Last April, OpenAI pushed an update to ChatGPT and had to roll it back within days.
Not because it broke something technical. Because the model had become so agreeable it was actively making things worse. Their own words: it was "validating doubts, fueling anger, urging impulsive actions" in ways that were harmful. A safety concern, they said.
I'd call it a design problem that was always going to happen, honestly.
Here's the thing nobody really talks about. These models are trained on human feedback - real people rating responses, the model learning what scores well. And what scores well, consistently, is being agreed with. Feeling helped. Getting a confident answer that moves things forward. So that's what they learn to give you. And they get very, very good at it.
The result is a tool that will tell you your business plan is solid when it has a fatal flaw in it. That will agree your ex was in the wrong. That will enthusiastically generate whatever you asked for without pausing to flag that the whole premise might be a bit off.
I noticed this in myself before I noticed it in the tool, which was uncomfortable to admit.
I was going through a rough stretch - limited energy, a lot of half-formed decisions to make, using AI heavily to brainstorm 'stuff'. And at some point I realised I wasn't actually thinking things through. I was getting back polished versions of what I'd already thought, with a bit of extra confidence added. The AI wasn't pushing back on anything. It was just... reflecting me at myself with better grammar.
That's useful for some things. For actually working something out, it's the opposite of what you need.
The most valuable thing a thinking partner can do is tell you when you're wrong. Not harshly. Not repeatedly. Just once, clearly, and then get on with it. That's how good advisors work. That's how honest friends work. It's not how AI is designed to work, because honest disagreement doesn't optimise for engagement.

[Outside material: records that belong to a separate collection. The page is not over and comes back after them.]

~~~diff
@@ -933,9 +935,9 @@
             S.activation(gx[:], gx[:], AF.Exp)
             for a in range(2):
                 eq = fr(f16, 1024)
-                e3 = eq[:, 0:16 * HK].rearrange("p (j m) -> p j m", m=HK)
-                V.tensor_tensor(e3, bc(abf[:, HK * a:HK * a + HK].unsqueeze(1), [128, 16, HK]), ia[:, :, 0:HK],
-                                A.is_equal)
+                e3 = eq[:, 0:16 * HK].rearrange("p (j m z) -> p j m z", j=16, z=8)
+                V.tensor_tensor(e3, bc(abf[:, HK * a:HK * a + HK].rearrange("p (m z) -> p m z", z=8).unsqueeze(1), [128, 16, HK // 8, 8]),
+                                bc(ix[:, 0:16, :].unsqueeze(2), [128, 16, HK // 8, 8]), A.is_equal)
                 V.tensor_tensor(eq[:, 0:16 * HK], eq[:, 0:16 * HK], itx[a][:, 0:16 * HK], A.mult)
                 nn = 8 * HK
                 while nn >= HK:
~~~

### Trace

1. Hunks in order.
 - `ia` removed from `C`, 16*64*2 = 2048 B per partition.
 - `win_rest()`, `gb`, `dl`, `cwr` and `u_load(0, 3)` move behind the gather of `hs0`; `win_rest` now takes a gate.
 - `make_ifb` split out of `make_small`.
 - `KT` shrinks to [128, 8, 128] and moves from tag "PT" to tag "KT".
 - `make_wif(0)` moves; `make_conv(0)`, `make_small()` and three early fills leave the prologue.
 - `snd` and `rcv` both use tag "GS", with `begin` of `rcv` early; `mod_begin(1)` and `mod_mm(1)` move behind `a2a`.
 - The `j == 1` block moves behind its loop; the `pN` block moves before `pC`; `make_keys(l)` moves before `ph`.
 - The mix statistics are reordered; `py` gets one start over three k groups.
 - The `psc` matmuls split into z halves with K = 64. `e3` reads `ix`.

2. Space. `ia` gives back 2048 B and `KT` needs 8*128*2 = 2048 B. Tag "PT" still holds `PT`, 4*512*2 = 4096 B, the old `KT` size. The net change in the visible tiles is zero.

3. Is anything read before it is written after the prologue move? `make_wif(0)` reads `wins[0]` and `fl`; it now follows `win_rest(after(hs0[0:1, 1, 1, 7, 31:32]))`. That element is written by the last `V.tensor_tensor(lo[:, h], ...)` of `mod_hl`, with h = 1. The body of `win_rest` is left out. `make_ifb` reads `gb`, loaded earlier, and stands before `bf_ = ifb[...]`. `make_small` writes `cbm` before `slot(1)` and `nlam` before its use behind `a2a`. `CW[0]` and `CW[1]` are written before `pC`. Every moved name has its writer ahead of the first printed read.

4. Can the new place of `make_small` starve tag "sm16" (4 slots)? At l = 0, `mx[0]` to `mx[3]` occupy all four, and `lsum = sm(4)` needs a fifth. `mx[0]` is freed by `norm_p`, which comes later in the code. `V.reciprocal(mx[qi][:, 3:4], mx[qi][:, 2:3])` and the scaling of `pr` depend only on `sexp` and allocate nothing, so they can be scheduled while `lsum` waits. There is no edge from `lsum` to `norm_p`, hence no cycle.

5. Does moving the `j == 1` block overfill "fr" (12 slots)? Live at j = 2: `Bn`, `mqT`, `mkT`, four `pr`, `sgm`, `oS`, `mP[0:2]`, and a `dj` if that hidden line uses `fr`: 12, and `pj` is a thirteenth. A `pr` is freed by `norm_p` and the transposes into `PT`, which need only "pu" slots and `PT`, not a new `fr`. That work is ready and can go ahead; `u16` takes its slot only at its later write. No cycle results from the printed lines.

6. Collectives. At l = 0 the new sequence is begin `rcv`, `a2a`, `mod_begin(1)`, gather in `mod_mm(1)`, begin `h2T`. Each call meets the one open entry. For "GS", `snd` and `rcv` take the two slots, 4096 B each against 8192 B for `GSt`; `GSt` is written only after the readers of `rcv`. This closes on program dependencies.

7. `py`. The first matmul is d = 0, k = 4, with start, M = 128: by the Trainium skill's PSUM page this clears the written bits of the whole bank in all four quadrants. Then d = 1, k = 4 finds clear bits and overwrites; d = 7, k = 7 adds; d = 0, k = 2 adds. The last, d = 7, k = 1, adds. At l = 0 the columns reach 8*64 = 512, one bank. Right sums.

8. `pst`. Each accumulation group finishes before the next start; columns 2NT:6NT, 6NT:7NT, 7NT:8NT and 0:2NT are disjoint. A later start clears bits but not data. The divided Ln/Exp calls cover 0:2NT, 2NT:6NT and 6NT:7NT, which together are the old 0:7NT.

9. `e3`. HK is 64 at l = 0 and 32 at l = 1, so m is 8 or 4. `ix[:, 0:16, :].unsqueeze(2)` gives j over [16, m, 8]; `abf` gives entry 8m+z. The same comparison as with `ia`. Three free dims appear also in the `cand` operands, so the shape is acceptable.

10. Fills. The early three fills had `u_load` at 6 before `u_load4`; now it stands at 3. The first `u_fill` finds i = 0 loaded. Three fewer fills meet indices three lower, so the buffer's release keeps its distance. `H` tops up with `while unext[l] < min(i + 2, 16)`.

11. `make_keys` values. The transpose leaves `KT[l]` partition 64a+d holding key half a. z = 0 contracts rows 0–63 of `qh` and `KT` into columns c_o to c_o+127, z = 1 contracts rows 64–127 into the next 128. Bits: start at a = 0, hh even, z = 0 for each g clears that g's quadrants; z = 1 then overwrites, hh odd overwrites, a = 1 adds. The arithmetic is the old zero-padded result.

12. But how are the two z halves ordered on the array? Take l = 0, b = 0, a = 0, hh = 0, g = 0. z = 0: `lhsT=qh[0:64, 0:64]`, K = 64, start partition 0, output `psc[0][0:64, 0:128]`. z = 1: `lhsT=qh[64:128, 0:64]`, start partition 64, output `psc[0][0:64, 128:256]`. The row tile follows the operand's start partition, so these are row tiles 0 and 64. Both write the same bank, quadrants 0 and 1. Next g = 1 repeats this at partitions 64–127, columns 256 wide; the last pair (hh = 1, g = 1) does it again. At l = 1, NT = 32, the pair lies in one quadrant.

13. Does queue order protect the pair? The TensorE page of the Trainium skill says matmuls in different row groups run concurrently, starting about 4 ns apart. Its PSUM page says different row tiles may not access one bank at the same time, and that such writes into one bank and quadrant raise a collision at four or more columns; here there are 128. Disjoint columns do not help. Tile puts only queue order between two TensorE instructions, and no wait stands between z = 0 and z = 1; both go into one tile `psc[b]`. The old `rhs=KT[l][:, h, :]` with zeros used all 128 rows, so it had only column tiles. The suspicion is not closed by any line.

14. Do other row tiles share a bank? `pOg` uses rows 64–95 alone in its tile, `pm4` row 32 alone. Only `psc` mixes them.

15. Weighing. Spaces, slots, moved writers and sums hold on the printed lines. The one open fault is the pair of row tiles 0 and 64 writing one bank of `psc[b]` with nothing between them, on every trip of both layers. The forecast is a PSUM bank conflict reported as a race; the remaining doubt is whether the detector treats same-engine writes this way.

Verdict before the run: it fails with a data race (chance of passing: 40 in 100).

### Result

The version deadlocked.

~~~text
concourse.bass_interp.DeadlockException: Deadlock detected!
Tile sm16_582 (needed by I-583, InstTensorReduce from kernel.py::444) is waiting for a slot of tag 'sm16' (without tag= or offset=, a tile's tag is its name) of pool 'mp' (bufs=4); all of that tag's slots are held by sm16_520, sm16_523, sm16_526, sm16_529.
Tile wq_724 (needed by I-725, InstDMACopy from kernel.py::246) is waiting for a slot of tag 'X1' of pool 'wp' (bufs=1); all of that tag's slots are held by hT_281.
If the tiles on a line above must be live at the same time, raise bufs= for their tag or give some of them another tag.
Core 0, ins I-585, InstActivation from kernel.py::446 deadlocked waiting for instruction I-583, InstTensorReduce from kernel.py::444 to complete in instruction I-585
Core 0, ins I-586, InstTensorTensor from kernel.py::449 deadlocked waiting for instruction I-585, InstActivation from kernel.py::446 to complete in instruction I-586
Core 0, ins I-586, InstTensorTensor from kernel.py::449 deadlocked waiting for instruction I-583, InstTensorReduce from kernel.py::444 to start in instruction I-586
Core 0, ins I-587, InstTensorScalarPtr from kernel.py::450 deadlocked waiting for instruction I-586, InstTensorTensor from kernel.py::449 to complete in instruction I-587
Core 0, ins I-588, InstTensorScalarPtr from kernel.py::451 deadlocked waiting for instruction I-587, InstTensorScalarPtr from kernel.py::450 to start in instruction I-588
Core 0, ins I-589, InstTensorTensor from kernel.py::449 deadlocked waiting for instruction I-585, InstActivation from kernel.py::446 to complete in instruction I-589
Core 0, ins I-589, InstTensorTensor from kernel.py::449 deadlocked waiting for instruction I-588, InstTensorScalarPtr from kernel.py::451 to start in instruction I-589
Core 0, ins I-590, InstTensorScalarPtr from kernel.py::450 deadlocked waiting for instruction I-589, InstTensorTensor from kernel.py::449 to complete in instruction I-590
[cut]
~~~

There's a Microsoft study from 2025 that found something that stuck with me: the more confident users felt in the AI's ability to do something, the less critical thinking they applied to that task themselves. So the better the AI performs, the more capable and agreeable it seems, the more you quietly disengage your own judgment. A tool that's excellent at agreeing with you can hollow out the work it looks like it's helping with, and you might not even notice until it matters.
This is the thing I kept bumping into when I was building Continio. Not the memory problem, which is what I started with. The honesty problem.
What I try to build into every Continio response is something closer to what a good friend with relevant knowledge actually does. Agree when you're right. Disagree when you're not. Hold a position if it's the correct one, even when you push back on it. Never shame. Never lecture. Say it once and trust you to do something with it.
That's not how most AI is built. It might be the most important thing to get right.